### WORK REQUEST:
The lines below may contain the word "constants". Please count those that do and give the number alone.

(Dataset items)
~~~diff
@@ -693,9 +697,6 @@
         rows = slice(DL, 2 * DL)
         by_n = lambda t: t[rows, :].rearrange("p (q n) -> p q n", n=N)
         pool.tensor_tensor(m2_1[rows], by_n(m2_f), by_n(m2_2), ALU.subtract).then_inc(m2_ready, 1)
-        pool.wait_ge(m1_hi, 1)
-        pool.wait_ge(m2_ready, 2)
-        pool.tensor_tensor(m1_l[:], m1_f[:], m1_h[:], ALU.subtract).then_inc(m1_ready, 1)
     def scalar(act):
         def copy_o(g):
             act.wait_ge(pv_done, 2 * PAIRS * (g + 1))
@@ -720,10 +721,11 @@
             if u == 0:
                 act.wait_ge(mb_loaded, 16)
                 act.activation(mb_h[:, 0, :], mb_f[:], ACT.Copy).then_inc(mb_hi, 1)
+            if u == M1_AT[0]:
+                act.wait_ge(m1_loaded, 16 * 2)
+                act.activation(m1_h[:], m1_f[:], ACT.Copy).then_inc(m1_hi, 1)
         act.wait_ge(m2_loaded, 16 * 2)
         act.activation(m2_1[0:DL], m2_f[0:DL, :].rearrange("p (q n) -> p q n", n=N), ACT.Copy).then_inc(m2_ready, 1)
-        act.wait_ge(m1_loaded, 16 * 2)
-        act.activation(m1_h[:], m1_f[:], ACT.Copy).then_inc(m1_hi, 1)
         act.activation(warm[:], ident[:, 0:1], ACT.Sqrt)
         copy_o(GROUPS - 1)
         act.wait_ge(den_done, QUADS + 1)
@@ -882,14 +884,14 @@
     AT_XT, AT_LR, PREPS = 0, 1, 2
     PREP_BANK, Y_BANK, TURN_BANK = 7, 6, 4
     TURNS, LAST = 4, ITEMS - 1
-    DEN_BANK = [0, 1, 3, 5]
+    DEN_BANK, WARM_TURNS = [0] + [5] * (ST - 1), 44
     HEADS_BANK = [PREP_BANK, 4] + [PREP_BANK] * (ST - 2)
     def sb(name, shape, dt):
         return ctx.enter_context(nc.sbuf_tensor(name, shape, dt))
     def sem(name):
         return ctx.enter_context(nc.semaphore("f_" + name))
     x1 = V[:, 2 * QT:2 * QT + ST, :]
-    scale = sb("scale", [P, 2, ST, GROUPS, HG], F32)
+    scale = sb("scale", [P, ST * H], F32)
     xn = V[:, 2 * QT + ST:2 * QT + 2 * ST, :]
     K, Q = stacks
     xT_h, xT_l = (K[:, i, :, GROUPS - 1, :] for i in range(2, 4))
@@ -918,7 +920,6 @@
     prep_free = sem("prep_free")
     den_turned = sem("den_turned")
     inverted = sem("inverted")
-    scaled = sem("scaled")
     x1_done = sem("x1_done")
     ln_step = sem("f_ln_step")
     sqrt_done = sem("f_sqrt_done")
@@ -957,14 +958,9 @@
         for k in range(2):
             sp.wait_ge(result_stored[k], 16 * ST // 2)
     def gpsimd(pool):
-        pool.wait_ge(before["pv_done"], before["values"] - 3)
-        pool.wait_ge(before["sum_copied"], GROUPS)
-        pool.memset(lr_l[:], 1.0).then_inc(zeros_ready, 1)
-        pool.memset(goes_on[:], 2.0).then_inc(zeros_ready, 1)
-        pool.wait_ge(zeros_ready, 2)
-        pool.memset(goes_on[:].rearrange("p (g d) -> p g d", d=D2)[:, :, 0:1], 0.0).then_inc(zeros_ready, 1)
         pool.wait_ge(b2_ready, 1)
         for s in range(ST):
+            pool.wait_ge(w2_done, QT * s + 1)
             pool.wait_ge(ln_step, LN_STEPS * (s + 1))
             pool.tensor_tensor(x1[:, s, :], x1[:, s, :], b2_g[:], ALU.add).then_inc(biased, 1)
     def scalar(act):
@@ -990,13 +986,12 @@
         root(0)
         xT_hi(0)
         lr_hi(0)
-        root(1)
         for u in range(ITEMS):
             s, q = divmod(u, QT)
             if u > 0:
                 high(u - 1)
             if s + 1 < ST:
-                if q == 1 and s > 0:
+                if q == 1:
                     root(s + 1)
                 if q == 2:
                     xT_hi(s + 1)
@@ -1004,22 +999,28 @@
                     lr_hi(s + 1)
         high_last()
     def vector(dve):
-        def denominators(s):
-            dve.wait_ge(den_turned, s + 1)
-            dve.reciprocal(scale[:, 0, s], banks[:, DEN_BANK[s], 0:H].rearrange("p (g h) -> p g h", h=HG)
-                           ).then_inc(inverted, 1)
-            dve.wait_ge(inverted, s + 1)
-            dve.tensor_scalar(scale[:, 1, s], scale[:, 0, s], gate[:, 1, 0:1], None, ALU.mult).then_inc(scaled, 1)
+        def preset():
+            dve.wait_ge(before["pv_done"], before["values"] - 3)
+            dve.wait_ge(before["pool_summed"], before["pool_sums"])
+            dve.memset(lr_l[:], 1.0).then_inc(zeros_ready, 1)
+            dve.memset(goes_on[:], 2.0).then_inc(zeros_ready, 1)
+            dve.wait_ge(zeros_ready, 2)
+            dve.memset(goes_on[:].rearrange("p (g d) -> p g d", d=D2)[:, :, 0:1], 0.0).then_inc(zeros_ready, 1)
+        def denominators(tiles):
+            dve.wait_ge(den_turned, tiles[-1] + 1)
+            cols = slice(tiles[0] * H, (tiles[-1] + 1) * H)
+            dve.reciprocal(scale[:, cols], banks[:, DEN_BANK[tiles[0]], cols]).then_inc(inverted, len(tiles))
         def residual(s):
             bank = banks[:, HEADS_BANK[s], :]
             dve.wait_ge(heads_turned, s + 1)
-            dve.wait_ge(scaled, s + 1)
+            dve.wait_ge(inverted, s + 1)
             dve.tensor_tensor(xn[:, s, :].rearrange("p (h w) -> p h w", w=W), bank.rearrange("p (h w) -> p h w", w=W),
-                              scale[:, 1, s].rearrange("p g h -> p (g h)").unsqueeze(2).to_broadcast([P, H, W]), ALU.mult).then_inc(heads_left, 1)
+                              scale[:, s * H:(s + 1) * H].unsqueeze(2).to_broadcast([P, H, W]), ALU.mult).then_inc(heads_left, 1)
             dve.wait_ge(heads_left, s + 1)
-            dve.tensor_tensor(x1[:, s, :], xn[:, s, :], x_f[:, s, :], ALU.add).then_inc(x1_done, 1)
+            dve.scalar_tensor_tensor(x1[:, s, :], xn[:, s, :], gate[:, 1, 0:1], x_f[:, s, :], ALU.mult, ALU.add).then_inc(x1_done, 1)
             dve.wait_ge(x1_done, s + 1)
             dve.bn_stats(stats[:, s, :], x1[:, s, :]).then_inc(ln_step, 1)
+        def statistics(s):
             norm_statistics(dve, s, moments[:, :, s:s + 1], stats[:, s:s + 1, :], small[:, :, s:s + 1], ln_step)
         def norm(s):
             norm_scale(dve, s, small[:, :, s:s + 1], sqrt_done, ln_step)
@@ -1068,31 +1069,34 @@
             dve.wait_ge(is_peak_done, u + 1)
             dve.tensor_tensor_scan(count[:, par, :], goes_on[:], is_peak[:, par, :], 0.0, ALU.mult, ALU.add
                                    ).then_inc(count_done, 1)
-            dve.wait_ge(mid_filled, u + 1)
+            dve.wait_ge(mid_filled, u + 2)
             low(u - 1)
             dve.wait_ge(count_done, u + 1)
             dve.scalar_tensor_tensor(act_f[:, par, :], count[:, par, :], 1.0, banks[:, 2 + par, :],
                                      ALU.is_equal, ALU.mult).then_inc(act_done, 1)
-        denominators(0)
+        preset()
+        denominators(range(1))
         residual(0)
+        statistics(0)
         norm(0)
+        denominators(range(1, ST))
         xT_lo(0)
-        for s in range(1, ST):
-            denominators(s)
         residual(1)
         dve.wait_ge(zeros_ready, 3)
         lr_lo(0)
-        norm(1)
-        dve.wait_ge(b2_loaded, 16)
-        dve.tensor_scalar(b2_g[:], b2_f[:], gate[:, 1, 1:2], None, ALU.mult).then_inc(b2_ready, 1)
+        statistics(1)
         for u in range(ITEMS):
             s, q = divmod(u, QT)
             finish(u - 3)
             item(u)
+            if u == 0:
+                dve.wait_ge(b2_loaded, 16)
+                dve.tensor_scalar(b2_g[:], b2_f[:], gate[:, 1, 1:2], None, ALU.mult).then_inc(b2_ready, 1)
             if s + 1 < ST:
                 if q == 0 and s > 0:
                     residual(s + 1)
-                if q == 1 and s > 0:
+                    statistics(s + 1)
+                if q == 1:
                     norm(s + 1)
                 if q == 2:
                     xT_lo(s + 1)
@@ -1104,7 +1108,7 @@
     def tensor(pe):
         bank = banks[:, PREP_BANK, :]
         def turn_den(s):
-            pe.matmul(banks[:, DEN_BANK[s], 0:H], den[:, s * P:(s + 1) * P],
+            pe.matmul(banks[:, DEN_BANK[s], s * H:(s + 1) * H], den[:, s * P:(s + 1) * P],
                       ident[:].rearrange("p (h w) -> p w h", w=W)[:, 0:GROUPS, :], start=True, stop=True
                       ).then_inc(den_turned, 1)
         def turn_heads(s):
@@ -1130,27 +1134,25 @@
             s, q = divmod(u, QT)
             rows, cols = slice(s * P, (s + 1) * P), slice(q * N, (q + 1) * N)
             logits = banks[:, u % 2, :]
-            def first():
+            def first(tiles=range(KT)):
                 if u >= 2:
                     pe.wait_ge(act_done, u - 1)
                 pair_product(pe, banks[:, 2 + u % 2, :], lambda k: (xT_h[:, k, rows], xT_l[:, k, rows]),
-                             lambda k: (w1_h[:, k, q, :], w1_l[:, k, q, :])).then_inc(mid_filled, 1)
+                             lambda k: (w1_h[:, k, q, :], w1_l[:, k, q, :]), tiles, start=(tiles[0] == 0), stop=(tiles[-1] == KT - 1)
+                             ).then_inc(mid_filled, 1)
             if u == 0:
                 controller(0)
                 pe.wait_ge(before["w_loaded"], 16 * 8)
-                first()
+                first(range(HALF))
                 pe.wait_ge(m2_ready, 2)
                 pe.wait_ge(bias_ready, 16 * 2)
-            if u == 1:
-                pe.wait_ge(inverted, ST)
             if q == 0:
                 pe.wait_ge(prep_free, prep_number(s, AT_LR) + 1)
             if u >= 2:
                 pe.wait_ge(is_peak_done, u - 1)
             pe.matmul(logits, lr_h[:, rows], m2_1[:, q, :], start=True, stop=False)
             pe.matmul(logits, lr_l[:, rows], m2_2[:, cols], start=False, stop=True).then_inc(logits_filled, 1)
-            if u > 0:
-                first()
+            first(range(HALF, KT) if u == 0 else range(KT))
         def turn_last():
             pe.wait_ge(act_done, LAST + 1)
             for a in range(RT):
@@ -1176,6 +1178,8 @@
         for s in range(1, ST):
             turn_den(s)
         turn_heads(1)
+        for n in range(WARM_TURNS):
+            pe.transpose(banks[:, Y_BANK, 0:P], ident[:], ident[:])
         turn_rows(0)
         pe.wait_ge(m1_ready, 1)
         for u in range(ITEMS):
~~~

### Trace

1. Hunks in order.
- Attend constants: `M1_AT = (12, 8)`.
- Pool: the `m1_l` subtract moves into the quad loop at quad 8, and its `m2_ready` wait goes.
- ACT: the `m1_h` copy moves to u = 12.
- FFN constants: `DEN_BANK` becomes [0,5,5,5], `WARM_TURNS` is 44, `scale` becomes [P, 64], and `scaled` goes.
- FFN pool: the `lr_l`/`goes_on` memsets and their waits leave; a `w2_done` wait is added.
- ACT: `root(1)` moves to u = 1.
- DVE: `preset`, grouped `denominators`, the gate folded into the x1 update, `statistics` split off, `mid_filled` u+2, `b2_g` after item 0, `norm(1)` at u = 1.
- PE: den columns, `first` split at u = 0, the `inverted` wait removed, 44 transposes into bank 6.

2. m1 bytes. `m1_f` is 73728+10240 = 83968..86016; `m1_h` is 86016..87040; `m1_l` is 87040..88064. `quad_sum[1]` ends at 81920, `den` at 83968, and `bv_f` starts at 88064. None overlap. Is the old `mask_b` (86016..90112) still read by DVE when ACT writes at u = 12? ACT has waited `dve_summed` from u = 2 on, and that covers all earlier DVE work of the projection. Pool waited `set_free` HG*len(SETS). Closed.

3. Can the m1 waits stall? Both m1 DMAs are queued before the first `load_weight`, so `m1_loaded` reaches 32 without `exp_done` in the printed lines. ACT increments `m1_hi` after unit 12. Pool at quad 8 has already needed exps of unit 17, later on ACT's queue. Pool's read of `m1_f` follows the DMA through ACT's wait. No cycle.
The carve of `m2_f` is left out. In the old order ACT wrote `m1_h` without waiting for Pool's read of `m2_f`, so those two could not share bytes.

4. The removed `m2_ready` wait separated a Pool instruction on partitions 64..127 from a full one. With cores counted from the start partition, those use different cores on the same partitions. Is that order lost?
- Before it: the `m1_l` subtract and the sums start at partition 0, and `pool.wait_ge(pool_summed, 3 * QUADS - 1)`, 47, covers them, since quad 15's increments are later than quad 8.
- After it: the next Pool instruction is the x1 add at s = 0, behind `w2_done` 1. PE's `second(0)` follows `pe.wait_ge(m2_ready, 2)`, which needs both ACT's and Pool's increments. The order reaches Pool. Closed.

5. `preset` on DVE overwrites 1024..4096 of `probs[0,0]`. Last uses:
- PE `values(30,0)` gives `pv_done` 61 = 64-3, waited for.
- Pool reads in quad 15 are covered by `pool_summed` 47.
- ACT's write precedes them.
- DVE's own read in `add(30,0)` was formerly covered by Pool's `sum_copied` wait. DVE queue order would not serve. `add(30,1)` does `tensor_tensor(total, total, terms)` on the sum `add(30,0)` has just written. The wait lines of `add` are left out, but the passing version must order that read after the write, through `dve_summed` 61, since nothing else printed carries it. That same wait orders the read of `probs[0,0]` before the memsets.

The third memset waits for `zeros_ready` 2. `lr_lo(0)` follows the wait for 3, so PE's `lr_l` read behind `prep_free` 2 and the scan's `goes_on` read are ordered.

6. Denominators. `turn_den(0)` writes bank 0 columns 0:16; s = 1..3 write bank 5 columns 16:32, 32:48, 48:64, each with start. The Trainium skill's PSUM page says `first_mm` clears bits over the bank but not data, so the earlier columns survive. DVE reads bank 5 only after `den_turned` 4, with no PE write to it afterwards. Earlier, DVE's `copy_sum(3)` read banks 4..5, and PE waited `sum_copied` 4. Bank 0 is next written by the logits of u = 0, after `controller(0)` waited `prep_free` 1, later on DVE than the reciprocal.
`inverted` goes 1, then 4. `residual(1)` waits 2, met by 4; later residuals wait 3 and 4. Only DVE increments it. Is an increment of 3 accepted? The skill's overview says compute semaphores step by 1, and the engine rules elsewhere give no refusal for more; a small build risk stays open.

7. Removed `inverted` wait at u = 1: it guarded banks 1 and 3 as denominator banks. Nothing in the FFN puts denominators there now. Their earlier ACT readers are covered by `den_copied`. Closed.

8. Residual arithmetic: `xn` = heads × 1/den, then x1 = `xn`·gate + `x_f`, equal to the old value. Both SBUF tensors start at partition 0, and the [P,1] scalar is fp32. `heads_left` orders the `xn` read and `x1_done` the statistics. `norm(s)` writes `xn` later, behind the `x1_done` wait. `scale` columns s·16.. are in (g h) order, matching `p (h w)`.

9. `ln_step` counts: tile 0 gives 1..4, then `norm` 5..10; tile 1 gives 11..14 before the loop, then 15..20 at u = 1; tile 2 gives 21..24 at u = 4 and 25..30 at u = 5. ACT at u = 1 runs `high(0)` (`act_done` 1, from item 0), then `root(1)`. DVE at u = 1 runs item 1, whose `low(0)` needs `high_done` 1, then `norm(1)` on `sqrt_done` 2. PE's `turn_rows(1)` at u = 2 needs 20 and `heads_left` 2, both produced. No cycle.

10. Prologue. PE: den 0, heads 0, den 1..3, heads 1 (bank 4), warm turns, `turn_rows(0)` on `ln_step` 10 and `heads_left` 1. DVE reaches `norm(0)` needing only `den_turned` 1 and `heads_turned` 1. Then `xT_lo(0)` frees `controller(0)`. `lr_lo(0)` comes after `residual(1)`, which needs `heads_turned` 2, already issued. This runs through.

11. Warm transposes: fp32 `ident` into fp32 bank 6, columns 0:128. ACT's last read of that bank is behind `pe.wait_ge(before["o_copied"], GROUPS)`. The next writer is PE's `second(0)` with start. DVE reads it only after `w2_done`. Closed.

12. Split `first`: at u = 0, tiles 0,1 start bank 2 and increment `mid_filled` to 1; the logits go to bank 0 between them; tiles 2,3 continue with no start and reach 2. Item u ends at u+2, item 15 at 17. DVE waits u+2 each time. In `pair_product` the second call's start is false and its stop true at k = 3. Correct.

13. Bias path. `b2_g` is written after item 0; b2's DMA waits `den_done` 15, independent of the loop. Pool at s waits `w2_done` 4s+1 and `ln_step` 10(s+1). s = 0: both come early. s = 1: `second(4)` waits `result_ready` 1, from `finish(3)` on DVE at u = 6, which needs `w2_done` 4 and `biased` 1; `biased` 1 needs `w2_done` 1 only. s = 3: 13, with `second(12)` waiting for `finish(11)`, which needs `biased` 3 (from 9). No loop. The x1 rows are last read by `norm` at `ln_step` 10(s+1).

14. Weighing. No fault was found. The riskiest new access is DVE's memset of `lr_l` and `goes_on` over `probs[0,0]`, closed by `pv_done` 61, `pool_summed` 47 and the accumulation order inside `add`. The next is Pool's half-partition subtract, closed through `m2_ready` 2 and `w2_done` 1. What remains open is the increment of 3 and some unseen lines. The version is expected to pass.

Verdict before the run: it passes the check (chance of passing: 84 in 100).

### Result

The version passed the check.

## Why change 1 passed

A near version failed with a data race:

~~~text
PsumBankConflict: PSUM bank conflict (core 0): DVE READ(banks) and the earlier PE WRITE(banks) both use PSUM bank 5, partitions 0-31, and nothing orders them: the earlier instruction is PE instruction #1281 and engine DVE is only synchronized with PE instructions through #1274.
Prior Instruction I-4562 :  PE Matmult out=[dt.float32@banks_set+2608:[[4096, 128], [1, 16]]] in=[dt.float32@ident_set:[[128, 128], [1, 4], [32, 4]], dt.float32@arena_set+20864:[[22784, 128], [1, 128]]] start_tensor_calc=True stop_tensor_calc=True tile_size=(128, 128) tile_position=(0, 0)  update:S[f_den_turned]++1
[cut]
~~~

### EXERCISE ANSWER:
2